Design of sphere seeds for glancing angle deposition

Abstract

Glancing angle deposition (GLAD) is a specific type of physical vapor deposition that has the unique ability to generate three-dimensional nanofeatures in a process-efficient and low-cost manner. Our research group previously demonstrated how line seeds can be strategically implemented to create a variety of novel well-organized nanostructures. In this paper we explore the use of spherical seeds that self-assemble into hexagonally close packed patterns for GLAD seeding. This bottom-up approach is cost-effective and efficient for seeding, and no top-down nanofabrication technique is needed. Although seeding theories appropriate for GLAD nanofabrication are necessary, little theory has been proposed in the literature for three dimensional seeds, and yet most of the seeds used in GLAD are 3D surfaces. In this paper, we introduce a scheme for spherical GLAD seeding, and derive an analytical model for the diameter of nanopillars and percent coverage given process parameters of sphere diameter and incident angle.
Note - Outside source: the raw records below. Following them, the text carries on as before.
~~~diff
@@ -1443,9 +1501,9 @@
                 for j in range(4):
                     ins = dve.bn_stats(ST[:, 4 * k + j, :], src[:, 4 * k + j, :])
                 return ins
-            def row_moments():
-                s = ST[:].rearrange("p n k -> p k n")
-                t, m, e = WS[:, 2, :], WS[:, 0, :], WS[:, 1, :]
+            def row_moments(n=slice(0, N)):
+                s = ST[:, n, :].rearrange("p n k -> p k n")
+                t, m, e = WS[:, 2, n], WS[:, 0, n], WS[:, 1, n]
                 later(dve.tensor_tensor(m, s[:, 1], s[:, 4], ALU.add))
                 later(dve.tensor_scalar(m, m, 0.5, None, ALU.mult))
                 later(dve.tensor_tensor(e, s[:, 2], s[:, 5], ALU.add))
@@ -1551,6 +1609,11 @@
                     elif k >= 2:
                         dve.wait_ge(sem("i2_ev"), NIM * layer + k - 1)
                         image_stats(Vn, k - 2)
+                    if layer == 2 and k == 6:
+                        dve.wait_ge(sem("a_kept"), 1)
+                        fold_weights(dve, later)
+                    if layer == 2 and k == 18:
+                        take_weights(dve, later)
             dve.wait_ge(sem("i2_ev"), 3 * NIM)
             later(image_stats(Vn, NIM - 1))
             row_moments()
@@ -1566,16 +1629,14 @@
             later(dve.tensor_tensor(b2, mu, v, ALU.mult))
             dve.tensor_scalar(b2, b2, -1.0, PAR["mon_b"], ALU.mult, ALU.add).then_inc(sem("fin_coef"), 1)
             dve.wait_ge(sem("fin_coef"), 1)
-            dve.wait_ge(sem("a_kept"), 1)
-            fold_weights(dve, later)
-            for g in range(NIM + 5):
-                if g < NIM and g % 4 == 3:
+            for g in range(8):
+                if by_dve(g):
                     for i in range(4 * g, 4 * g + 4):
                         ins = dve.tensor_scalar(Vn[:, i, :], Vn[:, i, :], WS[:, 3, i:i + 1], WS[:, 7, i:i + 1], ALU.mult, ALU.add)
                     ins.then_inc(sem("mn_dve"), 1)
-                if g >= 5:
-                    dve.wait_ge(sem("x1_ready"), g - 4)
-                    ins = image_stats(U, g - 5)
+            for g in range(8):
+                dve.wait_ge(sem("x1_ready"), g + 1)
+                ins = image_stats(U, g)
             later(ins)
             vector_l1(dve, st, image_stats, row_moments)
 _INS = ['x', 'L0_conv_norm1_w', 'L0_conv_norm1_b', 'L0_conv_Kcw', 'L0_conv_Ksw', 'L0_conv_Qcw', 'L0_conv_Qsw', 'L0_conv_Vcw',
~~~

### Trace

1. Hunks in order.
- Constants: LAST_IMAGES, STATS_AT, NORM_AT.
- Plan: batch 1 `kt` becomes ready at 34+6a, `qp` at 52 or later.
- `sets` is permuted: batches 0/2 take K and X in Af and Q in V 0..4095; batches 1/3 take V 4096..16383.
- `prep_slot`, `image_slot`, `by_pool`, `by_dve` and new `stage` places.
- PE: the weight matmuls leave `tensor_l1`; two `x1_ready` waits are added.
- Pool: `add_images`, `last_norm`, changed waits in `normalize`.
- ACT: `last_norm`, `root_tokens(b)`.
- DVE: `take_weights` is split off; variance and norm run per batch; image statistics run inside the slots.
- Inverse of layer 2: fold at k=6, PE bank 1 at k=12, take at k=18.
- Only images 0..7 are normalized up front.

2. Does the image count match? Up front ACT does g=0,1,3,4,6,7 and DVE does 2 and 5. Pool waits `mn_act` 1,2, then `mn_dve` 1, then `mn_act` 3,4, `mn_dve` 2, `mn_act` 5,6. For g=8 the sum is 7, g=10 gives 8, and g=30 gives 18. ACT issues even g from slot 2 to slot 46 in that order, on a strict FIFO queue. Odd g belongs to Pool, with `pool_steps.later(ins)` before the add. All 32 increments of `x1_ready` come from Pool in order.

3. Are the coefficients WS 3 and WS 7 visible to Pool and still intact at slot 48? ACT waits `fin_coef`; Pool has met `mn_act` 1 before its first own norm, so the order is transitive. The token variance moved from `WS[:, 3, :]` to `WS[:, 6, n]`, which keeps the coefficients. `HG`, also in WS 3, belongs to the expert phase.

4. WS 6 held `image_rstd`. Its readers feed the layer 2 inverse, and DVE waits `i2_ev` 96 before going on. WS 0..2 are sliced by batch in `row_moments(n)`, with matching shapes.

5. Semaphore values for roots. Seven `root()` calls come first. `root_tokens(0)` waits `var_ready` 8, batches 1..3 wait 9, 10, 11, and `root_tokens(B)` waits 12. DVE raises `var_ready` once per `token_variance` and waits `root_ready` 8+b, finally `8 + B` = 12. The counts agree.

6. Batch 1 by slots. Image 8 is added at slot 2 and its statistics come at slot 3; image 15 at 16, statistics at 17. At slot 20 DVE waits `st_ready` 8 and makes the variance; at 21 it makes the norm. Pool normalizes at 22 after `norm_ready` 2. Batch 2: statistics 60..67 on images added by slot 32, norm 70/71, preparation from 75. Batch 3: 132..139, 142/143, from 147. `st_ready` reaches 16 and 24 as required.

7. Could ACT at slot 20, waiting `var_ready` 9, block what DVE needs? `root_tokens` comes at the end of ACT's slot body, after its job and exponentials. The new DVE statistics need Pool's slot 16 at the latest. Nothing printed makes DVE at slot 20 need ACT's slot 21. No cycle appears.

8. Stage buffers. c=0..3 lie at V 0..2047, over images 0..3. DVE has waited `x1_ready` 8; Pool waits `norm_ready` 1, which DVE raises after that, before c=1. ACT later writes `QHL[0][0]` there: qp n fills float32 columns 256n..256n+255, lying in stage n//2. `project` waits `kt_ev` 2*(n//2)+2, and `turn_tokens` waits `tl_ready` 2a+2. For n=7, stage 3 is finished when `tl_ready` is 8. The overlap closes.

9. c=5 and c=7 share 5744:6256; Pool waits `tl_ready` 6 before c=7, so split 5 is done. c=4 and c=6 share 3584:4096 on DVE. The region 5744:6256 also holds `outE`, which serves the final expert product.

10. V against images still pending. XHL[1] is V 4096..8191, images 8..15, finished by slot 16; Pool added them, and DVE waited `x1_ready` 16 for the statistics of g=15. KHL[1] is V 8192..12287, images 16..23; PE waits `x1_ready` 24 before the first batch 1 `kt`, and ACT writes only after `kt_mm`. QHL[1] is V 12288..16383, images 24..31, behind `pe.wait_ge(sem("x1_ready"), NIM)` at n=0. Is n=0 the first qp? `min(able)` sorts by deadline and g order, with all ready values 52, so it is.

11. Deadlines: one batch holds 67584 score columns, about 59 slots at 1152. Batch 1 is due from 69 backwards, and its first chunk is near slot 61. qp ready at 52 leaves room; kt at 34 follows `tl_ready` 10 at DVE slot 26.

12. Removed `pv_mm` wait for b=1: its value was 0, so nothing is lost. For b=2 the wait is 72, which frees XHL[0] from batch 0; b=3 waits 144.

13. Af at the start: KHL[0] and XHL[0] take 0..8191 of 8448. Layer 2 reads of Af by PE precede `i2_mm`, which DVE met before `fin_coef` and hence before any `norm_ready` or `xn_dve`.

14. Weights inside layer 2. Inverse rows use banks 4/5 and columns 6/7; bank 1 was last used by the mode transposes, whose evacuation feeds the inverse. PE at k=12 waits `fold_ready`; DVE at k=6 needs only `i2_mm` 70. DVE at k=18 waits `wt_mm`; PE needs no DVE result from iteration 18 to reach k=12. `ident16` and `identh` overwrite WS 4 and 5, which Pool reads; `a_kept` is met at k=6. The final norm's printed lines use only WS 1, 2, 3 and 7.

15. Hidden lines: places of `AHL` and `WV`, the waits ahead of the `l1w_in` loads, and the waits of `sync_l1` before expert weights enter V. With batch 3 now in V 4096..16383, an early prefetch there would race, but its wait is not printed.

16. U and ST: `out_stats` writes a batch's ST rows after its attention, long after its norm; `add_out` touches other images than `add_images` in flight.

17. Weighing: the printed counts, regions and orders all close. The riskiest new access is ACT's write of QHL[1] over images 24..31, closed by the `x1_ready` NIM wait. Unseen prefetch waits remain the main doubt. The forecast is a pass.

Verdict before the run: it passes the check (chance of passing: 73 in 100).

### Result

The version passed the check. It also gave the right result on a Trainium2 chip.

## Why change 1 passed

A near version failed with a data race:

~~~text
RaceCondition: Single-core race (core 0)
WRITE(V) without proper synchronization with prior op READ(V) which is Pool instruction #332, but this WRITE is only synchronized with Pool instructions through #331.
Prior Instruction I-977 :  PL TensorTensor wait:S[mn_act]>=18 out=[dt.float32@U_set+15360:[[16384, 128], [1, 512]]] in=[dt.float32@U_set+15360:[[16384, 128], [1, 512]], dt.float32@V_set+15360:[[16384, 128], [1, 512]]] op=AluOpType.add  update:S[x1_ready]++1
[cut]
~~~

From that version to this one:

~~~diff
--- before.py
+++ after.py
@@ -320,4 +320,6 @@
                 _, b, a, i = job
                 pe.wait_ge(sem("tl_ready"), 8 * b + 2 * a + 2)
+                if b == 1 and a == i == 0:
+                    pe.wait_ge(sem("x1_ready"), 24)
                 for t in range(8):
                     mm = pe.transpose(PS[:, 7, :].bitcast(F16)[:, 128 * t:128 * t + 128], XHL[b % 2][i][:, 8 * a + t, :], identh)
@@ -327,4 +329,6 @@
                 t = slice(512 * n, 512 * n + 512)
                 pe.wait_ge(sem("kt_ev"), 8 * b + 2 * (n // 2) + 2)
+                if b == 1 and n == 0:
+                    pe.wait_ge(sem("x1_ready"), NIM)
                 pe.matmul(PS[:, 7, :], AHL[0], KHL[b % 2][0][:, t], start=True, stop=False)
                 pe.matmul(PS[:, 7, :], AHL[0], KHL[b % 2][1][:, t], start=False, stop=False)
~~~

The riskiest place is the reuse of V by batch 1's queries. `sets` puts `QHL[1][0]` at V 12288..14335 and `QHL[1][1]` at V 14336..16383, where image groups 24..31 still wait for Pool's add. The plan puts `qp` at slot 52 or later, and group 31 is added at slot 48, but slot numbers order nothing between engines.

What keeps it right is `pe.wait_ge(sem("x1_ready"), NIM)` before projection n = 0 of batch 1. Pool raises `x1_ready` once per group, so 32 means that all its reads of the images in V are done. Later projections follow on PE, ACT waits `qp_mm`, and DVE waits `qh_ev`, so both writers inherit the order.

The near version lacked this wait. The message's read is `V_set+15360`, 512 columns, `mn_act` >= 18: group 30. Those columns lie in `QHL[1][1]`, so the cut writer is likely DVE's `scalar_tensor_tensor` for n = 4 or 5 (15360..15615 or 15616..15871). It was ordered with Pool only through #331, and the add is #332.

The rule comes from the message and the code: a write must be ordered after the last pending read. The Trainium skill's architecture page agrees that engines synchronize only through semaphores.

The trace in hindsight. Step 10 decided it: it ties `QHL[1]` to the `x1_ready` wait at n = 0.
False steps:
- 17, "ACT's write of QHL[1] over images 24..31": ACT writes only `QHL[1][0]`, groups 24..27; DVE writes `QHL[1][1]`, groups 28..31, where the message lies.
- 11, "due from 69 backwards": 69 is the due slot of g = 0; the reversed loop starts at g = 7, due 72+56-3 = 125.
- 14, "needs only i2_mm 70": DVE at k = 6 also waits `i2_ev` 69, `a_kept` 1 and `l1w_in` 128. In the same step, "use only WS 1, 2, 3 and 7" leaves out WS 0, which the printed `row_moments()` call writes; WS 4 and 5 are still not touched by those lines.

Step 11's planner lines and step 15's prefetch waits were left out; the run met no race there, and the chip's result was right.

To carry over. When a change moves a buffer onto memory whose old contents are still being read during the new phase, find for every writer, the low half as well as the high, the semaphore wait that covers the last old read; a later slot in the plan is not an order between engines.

The model can be used to design sphere seeds, while the percent coverage is used to validate sphere designs as a function of the incident angle. Experimentally, the diameter of the nanopillars depends mostly on the incident angle, while changing the diameter of the spherical seeds has only a minor effect. The nanopillar diameter decreases as the incident angle increases. For example, nanopillars smaller than 100 nm can be grown from 200 nm spheres when the incident angle is at least 85°. Spherical seeds can be used for creating hexagonal periodic patterns of GLAD nanostructures, which have applications in optics and biology.